Predicting Glacial Melt in Iceland

Student Brian Knight, Professor Dana Paquin and students Brady Berg, Conor Carroll and Tuyen Pham work on developing algorithms to process MRI and CT scans more accurately.

One of the most important questions about climate change now is how best to adapt. Statistics Professor Giri Gopalan and Frost Research Fellow Max Barshay are helping to answer that question by modeling how glaciers are losing mass.

“It is expected that a major source of sea-level rise in years to come will be from the melting of glaciers, including large ice sheets of Antarctica and Greenland, as well as mountain glaciers, such as those in Iceland,” Gopalan said.

Predicting the rate of loss will help countries understand how much sea level rise to expect and when to expect it.

WHAT WAS SURPRISING TO ME WAS THAT THE MORE I STRUGGLED, THE MORE I LEARNED.

— Max Barshay

Glaciologists have been measuring the 350-square-mile Langjökull glacier in Iceland since 1997. Using measurements taken from 1997-2015, Bayesian statistics and the statistical programming language R, the Cal Poly research team is modeling the rate at which different parts of the glacier are losing mass.

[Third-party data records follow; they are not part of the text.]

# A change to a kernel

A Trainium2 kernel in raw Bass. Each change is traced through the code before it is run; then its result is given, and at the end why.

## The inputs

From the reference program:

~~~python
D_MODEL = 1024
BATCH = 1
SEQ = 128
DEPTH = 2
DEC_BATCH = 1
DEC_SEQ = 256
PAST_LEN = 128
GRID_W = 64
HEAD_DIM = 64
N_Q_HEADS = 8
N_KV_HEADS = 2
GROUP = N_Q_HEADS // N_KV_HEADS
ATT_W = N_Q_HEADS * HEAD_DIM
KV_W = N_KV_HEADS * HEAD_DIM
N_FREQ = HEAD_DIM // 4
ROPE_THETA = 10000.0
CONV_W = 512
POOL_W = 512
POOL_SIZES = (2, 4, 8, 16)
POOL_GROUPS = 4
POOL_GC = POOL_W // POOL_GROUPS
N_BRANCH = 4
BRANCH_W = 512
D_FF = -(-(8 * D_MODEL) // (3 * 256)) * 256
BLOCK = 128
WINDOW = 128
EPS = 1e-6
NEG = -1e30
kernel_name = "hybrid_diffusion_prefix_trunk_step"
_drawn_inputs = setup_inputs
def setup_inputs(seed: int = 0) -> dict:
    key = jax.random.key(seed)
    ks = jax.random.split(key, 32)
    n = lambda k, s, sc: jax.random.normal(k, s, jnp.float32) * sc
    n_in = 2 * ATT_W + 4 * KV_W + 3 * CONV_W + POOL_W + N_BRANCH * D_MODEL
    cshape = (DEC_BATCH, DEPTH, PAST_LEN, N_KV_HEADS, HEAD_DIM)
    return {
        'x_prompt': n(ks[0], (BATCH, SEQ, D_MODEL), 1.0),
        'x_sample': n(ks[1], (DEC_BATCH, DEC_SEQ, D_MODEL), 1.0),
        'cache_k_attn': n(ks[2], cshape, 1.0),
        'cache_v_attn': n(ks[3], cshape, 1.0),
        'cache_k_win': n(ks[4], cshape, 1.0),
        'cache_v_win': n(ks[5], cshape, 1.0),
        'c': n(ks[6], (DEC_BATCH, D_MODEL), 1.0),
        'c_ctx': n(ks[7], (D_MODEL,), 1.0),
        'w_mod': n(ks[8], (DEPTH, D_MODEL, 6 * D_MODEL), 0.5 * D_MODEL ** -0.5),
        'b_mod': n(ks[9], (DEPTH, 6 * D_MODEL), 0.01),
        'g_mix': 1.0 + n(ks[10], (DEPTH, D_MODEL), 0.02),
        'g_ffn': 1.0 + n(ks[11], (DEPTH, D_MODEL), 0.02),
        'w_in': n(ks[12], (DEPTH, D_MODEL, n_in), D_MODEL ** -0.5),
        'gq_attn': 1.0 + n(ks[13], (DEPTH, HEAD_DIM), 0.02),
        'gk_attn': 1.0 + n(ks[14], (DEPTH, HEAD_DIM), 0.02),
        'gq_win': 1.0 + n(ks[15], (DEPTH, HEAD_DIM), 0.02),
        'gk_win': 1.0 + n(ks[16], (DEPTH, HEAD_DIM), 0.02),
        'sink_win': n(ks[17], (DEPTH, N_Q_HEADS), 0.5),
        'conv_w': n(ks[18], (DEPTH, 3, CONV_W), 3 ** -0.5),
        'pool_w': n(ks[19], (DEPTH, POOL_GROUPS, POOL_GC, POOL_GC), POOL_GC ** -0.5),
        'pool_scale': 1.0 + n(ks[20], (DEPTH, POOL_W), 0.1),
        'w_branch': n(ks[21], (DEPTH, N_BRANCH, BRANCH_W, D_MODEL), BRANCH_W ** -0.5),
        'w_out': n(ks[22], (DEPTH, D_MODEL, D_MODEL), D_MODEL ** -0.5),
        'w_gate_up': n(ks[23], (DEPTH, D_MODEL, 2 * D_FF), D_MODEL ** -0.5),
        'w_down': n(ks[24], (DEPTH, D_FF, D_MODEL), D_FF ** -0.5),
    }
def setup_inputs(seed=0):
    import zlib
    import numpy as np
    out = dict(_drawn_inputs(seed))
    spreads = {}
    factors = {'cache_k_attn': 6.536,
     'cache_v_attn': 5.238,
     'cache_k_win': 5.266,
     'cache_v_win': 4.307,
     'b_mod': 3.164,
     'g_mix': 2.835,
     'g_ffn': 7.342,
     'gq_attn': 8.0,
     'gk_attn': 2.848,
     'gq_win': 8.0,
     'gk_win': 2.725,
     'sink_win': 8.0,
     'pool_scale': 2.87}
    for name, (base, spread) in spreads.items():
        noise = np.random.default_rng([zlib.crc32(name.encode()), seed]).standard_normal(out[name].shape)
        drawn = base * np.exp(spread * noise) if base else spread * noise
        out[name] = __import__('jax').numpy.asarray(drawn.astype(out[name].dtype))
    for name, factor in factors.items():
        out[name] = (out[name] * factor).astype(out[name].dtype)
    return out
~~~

For Barshay, the research project was a jump into the unknown. When he started, he knew very little about Bayesian statistics, which is helpful in making scientific predictions, and had no experience using modern Bayesian statistical software packages, like Stan.

“There were many times this summer when I felt stuck learning new and advanced concepts that I was not exposed to in my undergraduate studies,” said Barshay. “It took a lot of independent work to not only learn the new ideas but to determine which new ideas I had to learn. What was surprising to me was that the more I struggled, the more I learned.”

Gopalan was impressed with the depth and breadth of Barshay’s independent research.

“It was completely Learn by Doing for Max,” Gopalan said. “He learned by actually implementing a complex statistical model in the R language using a software package called Stan, using real data collected by researchers at the University of Iceland. This required him to learn Bayesian statistics mostly on his own, which he picked up on quickly.”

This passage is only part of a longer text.